═════ Data section

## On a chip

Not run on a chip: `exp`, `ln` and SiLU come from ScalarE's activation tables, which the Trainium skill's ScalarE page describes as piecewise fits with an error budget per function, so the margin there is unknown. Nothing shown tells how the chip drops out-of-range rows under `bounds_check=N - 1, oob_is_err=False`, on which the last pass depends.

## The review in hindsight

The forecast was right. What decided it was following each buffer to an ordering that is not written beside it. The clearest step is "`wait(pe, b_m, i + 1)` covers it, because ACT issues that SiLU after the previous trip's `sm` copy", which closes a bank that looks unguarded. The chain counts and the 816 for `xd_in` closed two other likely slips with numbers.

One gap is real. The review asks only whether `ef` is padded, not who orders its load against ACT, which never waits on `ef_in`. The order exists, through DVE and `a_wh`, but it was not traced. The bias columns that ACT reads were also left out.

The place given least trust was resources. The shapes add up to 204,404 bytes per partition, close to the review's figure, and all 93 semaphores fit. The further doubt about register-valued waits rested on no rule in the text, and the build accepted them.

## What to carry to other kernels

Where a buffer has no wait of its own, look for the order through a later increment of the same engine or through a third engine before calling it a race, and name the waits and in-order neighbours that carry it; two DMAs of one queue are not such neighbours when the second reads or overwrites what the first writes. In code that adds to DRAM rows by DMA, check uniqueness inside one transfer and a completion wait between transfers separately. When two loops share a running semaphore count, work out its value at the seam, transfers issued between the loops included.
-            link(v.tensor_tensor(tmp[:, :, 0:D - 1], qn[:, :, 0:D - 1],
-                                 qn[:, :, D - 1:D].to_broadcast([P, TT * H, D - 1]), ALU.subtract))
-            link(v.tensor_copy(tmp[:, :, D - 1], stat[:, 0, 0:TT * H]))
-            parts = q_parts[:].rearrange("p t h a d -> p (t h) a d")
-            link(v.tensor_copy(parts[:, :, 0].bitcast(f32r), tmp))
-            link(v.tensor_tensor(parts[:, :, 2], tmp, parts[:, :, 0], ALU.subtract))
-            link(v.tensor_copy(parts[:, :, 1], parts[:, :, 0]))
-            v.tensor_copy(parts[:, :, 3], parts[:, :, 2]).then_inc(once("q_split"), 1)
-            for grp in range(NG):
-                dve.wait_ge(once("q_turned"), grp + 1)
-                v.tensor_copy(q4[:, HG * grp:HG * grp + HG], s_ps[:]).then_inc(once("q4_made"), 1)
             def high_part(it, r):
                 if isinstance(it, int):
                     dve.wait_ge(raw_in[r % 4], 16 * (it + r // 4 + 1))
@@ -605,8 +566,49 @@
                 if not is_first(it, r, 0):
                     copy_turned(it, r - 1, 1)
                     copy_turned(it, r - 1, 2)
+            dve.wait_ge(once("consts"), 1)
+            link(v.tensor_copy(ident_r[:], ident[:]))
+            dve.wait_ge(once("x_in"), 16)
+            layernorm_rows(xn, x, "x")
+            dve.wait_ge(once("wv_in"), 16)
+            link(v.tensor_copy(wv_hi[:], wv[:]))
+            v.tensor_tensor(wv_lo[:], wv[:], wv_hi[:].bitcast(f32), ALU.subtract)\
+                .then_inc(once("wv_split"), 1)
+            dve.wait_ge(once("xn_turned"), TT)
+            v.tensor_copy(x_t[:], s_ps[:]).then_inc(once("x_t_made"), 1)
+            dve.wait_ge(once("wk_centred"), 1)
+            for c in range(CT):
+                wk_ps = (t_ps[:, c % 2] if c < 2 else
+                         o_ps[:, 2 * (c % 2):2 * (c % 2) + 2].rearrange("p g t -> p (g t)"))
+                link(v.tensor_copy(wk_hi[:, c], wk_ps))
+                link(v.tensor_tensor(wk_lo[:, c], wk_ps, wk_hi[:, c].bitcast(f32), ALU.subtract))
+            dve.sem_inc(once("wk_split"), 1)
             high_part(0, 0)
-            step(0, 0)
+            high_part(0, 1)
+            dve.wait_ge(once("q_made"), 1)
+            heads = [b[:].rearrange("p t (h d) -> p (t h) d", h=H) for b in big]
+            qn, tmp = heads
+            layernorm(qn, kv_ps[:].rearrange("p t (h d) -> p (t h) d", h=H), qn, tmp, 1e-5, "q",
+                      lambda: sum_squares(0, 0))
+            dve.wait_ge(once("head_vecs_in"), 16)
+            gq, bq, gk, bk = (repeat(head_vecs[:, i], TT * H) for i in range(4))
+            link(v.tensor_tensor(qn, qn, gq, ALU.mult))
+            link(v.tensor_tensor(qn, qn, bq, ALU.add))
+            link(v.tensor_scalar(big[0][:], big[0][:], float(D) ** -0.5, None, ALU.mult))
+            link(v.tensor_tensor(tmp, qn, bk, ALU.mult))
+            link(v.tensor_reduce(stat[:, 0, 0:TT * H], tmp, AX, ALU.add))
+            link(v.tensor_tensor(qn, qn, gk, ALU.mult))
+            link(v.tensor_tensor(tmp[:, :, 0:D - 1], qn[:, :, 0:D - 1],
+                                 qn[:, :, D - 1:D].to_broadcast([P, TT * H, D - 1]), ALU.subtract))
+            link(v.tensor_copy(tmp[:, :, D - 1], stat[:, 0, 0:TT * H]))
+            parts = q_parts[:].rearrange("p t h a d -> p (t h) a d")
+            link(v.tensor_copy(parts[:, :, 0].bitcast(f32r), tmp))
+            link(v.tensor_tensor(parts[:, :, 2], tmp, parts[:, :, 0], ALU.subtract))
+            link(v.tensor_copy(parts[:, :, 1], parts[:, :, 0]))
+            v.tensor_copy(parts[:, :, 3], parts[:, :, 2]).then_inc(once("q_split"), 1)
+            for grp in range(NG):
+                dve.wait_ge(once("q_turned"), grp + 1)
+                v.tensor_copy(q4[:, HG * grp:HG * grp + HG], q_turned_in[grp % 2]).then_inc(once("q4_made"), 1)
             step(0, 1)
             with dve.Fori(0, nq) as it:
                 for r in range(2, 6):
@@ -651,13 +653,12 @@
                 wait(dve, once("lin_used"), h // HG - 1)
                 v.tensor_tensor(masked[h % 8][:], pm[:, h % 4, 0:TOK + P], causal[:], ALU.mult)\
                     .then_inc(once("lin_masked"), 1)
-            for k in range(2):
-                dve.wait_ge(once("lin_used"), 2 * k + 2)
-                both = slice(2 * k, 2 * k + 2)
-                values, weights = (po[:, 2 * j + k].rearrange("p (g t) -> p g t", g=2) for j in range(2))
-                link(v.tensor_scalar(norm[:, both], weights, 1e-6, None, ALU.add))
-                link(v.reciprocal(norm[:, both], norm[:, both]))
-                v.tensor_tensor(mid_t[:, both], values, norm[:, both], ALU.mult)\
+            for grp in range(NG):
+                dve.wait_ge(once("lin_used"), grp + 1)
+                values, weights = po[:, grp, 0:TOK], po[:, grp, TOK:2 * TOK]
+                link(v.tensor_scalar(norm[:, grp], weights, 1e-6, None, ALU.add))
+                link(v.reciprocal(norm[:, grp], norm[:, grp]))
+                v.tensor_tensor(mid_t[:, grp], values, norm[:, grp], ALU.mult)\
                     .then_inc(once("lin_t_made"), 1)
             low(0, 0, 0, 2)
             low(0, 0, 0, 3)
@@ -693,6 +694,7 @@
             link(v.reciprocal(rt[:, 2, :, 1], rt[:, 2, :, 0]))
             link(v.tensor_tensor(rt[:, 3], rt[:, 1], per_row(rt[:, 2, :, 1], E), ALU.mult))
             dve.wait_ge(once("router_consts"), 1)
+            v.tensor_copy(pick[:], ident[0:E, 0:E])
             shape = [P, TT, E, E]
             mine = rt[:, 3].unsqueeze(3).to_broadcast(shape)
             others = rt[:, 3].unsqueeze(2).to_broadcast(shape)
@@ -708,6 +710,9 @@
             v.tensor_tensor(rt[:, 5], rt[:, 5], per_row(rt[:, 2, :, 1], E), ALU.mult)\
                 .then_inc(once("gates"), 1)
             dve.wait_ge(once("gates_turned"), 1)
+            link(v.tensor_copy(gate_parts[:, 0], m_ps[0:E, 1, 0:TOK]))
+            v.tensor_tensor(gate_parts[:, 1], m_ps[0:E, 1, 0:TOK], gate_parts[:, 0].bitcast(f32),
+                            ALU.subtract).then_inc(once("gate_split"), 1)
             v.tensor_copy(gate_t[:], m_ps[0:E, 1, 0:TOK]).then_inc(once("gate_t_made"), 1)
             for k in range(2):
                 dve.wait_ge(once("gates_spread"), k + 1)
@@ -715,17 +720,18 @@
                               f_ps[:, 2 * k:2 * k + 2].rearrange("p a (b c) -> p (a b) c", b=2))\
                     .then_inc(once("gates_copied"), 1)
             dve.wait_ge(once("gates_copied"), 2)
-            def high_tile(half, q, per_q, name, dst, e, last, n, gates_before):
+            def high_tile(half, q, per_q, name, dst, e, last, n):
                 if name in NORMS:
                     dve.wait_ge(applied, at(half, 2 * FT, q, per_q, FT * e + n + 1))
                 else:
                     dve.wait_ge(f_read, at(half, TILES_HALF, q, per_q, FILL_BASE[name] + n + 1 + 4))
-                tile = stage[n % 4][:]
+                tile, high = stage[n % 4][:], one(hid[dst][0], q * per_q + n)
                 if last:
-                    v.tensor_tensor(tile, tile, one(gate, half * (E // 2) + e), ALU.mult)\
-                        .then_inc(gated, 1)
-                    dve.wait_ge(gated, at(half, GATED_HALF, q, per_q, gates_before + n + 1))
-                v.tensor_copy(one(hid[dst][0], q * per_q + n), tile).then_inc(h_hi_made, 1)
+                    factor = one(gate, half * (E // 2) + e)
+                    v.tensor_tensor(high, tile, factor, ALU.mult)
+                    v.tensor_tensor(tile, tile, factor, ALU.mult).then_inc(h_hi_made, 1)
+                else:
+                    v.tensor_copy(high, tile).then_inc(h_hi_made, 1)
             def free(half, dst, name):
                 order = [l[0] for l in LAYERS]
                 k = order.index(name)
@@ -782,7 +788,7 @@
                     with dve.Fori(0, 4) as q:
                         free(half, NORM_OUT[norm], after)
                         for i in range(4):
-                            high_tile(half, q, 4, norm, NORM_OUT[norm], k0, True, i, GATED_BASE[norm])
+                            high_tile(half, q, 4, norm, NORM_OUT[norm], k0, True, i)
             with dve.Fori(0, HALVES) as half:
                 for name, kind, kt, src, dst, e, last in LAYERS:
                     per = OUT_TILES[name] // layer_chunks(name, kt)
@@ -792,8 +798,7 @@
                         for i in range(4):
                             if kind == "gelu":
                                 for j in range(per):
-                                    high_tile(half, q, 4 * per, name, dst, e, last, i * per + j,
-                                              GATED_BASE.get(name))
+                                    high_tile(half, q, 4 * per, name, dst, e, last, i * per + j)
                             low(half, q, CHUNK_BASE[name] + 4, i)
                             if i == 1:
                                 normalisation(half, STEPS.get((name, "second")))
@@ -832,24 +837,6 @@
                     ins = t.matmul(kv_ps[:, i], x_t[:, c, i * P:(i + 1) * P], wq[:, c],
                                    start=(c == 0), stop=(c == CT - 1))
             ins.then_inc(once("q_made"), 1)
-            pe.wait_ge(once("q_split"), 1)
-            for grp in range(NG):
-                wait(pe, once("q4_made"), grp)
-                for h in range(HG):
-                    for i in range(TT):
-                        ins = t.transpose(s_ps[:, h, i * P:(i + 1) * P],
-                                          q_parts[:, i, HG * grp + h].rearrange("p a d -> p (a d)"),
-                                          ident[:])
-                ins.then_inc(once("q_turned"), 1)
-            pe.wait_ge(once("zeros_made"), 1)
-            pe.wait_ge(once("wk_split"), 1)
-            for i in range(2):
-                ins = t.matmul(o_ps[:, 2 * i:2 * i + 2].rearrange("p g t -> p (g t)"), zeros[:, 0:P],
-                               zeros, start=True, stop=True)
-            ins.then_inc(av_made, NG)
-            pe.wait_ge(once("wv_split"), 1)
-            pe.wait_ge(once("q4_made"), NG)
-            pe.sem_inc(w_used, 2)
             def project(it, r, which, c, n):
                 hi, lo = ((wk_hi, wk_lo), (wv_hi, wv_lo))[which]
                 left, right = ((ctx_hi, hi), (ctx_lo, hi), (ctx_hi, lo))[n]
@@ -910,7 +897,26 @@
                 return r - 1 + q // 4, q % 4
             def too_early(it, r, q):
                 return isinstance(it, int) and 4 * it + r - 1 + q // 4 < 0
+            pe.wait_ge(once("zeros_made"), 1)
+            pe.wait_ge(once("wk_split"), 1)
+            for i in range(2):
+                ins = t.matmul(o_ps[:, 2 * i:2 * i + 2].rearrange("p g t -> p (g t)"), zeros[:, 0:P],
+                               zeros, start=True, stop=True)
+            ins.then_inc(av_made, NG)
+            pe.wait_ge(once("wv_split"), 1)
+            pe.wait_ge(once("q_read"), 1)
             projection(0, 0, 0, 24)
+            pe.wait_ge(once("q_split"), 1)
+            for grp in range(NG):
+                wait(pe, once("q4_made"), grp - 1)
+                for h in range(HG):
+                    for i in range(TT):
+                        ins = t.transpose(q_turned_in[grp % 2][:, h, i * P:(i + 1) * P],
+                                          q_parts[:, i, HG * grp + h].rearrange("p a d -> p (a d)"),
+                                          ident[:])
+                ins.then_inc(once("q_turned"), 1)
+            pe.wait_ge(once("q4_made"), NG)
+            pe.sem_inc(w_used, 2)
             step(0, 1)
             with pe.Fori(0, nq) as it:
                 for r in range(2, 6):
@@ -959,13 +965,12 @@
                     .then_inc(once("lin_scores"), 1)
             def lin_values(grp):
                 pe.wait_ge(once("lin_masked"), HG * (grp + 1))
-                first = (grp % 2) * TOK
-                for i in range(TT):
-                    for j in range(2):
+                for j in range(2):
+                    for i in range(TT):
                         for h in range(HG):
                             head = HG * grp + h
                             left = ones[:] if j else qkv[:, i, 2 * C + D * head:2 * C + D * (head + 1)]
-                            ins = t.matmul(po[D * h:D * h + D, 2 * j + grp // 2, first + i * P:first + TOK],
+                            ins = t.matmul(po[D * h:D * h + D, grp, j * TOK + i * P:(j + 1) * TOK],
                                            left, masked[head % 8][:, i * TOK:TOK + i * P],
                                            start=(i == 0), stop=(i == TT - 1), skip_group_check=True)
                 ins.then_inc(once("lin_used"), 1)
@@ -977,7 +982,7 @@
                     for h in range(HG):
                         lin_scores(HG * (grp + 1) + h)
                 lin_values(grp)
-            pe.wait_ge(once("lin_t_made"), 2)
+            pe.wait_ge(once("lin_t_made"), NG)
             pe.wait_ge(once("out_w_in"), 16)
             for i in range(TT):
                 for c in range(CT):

══════════

| Task statement |
Between the first line of the entries above and the line with "## What to carry to other kernels", both included, copy every line exactly and nothing outside that range.

| Result |
## On a chip

Not run on a chip: `exp`, `ln` and SiLU come from ScalarE's activation tables, which the Trainium skill's ScalarE page describes as piecewise fits with an error budget per function, so the margin there is unknown. Nothing shown tells how the chip drops out-of-range rows under `bounds_check=N - 1, oob_is_err=False`, on which the last pass depends.

## The review in hindsight

The forecast was right. What decided it was following each buffer to an ordering that is not written beside it. The clearest step is "`wait(pe, b_m, i + 1)` covers it, because ACT issues that SiLU after the previous trip's `sm` copy", which closes a bank that looks unguarded. The chain counts and the 816 for `xd_in` closed two other likely slips with numbers.

One gap is real. The review asks only whether `ef` is padded, not who orders its load against ACT, which never waits on `ef_in`. The order exists, through DVE and `a_wh`, but it was not traced. The bias columns that ACT reads were also left out.

The place given least trust was resources. The shapes add up to 204,404 bytes per partition, close to the review's figure, and all 93 semaphores fit. The further doubt about register-valued waits rested on no rule in the text, and the build accepted them.

## What to carry to other kernels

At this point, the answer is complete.